В яме было темно, и Джон не мог ничего разглядеть, но, судя по вульгарному оптимизму и грубой энергичности голосов и высказываний, там находились типичные темпераментные американцы. Мистер Вашингтон протянул трость, дотронулся до кнопки в траве, и сцена внизу озарилась светом.
— Это все предприимчивые конкистадоры, имевшие несчастье обнаружить наше Эльдорадо, — заметил он.

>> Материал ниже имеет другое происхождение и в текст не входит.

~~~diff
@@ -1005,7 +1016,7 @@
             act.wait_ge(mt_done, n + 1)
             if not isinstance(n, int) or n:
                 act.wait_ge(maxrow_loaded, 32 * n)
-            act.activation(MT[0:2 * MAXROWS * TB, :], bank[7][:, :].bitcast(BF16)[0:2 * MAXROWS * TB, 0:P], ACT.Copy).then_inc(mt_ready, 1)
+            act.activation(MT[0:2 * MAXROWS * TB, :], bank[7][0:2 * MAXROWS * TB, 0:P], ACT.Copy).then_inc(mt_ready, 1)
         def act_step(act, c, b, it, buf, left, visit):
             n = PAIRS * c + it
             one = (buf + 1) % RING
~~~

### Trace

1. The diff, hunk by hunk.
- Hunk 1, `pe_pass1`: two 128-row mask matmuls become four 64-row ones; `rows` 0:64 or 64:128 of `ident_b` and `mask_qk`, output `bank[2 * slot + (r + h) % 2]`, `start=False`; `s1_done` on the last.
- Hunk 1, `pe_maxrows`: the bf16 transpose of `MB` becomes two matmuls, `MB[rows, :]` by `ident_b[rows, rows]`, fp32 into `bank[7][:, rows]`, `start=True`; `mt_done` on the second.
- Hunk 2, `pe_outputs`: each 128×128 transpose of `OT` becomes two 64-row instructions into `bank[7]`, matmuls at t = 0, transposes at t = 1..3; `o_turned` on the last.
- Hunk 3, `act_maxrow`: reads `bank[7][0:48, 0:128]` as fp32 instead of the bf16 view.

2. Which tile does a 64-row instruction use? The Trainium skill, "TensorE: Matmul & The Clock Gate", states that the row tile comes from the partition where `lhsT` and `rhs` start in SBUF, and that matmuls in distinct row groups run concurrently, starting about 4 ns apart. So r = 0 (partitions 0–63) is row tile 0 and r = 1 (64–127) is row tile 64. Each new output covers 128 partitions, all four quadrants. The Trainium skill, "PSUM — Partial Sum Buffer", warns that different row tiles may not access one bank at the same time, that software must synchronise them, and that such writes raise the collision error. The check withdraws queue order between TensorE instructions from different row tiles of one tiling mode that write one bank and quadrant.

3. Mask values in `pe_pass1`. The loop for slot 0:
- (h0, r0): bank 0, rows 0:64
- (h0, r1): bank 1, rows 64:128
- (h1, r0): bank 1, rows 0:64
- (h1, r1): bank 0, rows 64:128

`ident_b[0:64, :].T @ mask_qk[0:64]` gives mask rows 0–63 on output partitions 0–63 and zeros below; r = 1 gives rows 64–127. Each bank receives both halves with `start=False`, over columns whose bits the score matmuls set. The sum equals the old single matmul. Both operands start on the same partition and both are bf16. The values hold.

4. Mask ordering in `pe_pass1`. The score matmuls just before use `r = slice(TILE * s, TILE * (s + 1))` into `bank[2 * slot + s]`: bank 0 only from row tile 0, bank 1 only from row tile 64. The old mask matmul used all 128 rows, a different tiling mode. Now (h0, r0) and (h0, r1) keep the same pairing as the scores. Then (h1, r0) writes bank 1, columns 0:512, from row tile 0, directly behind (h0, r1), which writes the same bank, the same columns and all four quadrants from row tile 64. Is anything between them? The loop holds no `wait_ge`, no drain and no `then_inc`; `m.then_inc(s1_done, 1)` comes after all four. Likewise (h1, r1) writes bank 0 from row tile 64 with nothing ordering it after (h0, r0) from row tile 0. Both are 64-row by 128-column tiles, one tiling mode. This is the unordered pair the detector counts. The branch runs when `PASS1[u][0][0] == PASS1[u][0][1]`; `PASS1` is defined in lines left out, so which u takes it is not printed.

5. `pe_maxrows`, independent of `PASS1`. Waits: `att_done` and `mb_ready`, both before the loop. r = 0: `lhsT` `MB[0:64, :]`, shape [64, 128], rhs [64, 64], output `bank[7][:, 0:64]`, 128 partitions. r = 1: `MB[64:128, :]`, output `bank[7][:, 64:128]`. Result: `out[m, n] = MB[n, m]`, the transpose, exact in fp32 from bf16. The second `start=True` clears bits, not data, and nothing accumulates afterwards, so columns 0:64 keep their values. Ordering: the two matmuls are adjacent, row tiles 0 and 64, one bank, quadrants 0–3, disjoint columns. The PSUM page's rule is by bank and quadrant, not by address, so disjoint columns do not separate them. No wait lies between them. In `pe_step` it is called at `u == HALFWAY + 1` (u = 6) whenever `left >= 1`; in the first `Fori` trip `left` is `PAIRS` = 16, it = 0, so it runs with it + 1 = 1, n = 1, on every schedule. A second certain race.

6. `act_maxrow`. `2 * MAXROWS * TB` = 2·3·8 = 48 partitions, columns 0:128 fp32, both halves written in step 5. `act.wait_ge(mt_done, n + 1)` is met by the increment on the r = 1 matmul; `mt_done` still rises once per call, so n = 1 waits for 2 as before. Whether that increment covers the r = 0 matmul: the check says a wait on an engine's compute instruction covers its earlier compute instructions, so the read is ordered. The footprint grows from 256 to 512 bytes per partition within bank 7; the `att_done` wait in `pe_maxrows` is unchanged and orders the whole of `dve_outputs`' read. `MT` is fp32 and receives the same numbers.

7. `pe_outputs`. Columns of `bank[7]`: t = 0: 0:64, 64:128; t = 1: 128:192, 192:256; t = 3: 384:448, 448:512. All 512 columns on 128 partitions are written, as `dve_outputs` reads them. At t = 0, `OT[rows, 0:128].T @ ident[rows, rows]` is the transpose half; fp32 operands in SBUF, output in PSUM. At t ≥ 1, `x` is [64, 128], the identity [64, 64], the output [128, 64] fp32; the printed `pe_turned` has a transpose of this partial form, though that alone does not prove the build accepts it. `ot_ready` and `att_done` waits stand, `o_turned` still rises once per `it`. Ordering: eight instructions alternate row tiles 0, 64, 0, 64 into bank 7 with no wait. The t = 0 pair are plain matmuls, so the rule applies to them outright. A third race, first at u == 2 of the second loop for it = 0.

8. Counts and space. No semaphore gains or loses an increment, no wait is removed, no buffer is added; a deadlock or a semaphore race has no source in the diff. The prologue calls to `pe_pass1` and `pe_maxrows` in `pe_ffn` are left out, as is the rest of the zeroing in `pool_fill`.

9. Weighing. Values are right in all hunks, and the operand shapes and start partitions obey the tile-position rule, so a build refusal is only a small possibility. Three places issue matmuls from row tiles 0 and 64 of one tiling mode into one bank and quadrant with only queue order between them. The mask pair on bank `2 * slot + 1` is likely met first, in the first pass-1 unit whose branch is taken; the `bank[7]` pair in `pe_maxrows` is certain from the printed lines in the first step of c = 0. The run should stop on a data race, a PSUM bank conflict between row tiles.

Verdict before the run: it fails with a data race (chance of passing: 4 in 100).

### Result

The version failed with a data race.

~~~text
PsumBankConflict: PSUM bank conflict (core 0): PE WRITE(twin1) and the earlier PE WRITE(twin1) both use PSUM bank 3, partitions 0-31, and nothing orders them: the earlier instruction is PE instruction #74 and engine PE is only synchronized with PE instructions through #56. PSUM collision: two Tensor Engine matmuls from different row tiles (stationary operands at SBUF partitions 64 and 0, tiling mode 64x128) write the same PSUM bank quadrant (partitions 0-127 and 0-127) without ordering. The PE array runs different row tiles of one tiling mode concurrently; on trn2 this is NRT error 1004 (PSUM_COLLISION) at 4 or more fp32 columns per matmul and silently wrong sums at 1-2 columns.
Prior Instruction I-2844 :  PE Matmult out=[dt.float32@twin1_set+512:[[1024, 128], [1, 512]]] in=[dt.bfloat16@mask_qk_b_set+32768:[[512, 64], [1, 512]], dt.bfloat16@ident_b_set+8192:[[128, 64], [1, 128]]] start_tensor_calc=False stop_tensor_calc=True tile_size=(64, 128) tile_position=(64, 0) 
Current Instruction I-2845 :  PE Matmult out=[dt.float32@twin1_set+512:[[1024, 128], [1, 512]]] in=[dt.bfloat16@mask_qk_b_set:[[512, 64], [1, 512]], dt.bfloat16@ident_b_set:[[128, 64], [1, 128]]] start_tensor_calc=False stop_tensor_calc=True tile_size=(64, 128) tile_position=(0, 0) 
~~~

Под ногами у них разверзлась громадная яма, имевшая форму чаши с крутыми стенками, видимо, из полированного стекла; на слегка вогнутом дне стояли человек двадцать пять в полугражданском, полувоенном — авиаторы. Их лица, обращенные вверх с выражением гнева, злобы, отчаяния, циничной насмешки, обросли длинной щетиной.
За исключением нескольких человек, которые явно осунулись, все они выглядели сытыми и здоровыми.

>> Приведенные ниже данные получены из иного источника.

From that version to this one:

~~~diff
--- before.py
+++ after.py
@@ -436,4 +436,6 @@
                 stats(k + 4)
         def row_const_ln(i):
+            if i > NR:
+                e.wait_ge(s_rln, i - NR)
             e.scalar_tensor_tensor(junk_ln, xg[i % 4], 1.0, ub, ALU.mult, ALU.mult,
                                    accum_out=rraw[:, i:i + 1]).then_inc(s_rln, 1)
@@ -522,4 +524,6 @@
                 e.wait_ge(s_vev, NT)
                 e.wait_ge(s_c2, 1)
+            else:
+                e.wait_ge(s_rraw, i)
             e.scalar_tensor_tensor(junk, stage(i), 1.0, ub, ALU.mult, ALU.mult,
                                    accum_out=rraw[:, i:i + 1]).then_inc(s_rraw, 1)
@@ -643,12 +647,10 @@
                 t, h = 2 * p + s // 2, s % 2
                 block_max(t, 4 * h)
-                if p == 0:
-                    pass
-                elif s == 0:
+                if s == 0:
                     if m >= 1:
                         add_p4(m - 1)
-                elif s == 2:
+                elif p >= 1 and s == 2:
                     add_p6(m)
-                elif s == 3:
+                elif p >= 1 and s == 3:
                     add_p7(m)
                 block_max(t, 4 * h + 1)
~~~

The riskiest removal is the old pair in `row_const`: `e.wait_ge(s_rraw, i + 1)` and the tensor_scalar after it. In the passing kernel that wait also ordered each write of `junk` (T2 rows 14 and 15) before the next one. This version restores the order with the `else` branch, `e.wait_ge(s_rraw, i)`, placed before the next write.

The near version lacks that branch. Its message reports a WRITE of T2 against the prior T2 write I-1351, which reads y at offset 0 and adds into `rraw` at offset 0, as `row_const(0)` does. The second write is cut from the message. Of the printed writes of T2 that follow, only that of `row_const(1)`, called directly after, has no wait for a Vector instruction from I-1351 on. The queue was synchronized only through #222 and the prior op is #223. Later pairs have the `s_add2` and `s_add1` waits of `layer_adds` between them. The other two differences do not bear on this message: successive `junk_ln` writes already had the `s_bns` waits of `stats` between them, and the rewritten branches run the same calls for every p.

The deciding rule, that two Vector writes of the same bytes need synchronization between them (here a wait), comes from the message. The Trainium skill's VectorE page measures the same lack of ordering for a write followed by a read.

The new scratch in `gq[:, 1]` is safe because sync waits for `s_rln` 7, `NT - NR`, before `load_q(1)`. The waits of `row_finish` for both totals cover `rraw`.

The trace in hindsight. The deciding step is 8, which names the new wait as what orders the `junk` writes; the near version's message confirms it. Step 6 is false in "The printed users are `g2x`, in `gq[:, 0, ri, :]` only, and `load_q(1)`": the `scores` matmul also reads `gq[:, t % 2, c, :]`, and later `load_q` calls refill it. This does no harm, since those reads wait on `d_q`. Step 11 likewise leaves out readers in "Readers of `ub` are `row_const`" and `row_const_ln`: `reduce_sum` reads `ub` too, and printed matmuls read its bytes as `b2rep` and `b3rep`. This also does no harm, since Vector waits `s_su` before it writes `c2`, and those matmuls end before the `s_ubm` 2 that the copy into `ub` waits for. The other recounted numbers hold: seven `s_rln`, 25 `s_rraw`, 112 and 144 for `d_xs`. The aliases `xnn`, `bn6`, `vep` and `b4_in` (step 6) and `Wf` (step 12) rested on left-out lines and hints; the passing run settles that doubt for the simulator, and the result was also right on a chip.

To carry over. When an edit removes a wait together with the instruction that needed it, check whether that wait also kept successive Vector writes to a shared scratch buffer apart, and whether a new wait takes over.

Брэддок Вашингтон придвинул к краю ямы садовый стул и сел.
— Как поживаете, ребятки? — спросил он добродушно.
В воздухе повис хор проклятий, к нему присоединились все, кроме тех немногих, которые были слишком удручены. Брэддок Вашингтон слушал с совершенно невозмутимым видом. Когда затихли последние крики, он снова заговорил:
— Придумали вы для себя выход из создавшегося положения?
Раздались возгласы:
— Мы остаемся тут навсегда, нам тут понравилось!
— Подымайте нас наверх, мы уж найдем выход!

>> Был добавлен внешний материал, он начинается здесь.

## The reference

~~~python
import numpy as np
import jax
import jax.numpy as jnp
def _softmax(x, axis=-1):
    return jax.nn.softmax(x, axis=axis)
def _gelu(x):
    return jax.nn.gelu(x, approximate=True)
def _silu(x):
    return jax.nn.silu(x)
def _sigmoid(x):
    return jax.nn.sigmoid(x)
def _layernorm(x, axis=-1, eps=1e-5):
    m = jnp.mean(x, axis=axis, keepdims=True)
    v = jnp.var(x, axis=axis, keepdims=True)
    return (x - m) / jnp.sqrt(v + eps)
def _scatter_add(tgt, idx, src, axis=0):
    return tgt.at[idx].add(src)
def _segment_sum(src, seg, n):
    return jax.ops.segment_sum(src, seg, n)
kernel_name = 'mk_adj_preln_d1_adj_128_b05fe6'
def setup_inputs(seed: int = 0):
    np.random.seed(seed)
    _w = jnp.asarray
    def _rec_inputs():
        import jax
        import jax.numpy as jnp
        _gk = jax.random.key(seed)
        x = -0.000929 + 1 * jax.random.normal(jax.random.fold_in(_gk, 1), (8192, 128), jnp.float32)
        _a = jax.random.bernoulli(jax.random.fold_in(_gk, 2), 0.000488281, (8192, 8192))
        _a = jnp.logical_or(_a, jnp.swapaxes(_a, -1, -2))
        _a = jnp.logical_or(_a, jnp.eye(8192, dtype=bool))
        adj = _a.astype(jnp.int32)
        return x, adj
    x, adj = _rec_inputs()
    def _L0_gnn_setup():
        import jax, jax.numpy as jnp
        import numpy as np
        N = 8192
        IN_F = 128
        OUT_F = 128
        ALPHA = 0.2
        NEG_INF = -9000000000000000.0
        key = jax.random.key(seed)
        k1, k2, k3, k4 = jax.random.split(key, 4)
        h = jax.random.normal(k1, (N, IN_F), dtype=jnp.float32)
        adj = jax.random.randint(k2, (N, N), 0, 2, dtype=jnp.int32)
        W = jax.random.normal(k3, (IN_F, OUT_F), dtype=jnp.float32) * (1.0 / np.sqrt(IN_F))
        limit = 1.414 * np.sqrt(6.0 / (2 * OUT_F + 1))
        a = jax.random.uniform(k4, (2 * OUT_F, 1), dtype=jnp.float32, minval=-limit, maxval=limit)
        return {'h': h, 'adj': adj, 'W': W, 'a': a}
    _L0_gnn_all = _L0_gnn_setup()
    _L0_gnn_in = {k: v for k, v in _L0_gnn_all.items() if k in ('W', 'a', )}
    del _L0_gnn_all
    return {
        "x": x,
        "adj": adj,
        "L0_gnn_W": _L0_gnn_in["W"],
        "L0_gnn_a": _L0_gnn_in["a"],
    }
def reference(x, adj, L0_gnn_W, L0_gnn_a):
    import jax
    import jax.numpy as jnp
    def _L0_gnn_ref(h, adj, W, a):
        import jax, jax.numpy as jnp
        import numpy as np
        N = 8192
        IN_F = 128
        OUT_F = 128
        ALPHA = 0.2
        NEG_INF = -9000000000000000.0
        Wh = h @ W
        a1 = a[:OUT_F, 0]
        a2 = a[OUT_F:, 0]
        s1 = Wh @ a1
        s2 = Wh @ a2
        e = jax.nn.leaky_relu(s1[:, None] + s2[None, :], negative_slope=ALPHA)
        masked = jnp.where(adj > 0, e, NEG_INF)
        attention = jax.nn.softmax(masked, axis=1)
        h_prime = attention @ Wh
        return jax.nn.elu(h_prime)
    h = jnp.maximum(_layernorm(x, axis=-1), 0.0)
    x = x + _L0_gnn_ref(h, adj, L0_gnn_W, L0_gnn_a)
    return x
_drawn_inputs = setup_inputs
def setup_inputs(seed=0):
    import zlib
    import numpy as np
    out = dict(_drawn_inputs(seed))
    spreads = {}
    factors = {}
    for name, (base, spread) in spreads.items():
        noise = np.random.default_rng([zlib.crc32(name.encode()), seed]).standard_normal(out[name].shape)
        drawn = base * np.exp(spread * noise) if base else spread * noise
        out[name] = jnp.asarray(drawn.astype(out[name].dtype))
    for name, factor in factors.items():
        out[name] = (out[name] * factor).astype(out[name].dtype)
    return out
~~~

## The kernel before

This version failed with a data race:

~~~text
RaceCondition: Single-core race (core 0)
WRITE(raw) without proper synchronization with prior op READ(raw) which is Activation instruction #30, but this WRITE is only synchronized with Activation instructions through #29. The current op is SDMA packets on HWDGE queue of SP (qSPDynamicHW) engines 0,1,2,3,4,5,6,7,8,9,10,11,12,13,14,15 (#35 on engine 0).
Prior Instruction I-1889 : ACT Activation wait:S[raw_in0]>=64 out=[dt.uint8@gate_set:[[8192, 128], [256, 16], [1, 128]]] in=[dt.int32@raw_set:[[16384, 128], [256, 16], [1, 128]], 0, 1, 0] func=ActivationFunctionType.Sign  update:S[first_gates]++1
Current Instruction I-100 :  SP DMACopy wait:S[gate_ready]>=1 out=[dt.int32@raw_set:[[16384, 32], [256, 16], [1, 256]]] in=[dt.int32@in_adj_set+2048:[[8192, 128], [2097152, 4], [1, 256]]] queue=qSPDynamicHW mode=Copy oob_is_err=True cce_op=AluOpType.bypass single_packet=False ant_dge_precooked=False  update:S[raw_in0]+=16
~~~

Брэддок Вашингтон дождался, когда в яме опять угомонились, и тогда продолжал:
— Я уже объяснял вам. Мне вы здесь не нужны. Я бы предпочел никогда с вами не встречаться. Вы попались исключительно из-за собственного любопытства, и как только вы предложите выход, который не повредит мне и моим интересам, я с удовольствием его рассмотрю. Но если вы будете заниматься только подкопами — да, да, мне известно, что вы принялись за новый, — вы далеко не уйдете. Вам не так уж тяжко приходится, как вы изображаете, и все ваши вопли о близких, оставленных дома, ничего не стоят. Если бы вы были из тех, кто тоскует о близких, то вы бы не стали авиаторами.
Высокий человек отделился от остальных и поднял руку, требуя внимания от властителя.
— Разрешите задать вам несколько вопросов! — крикнул он. — Вы делаете вид, что вы человек справедливый.
— Какой абсурд! Как может человек в моем положении быть справедливым по отношению к вам? С таким же успехом можно требовать справедливости от голодного по отношению к бифштексу.
При этом циничном ответе лица у двадцати пяти бифштексов вытянулись, однако высокий продолжал:
— Пусть так! Мы уже спорили на эту тему. Вы не филантроп, и вы несправедливы, но в конце концов вы человек, по крайней мере считаете себя человеком, неужели вы не способны представить себя на нашем месте и понять, как… как…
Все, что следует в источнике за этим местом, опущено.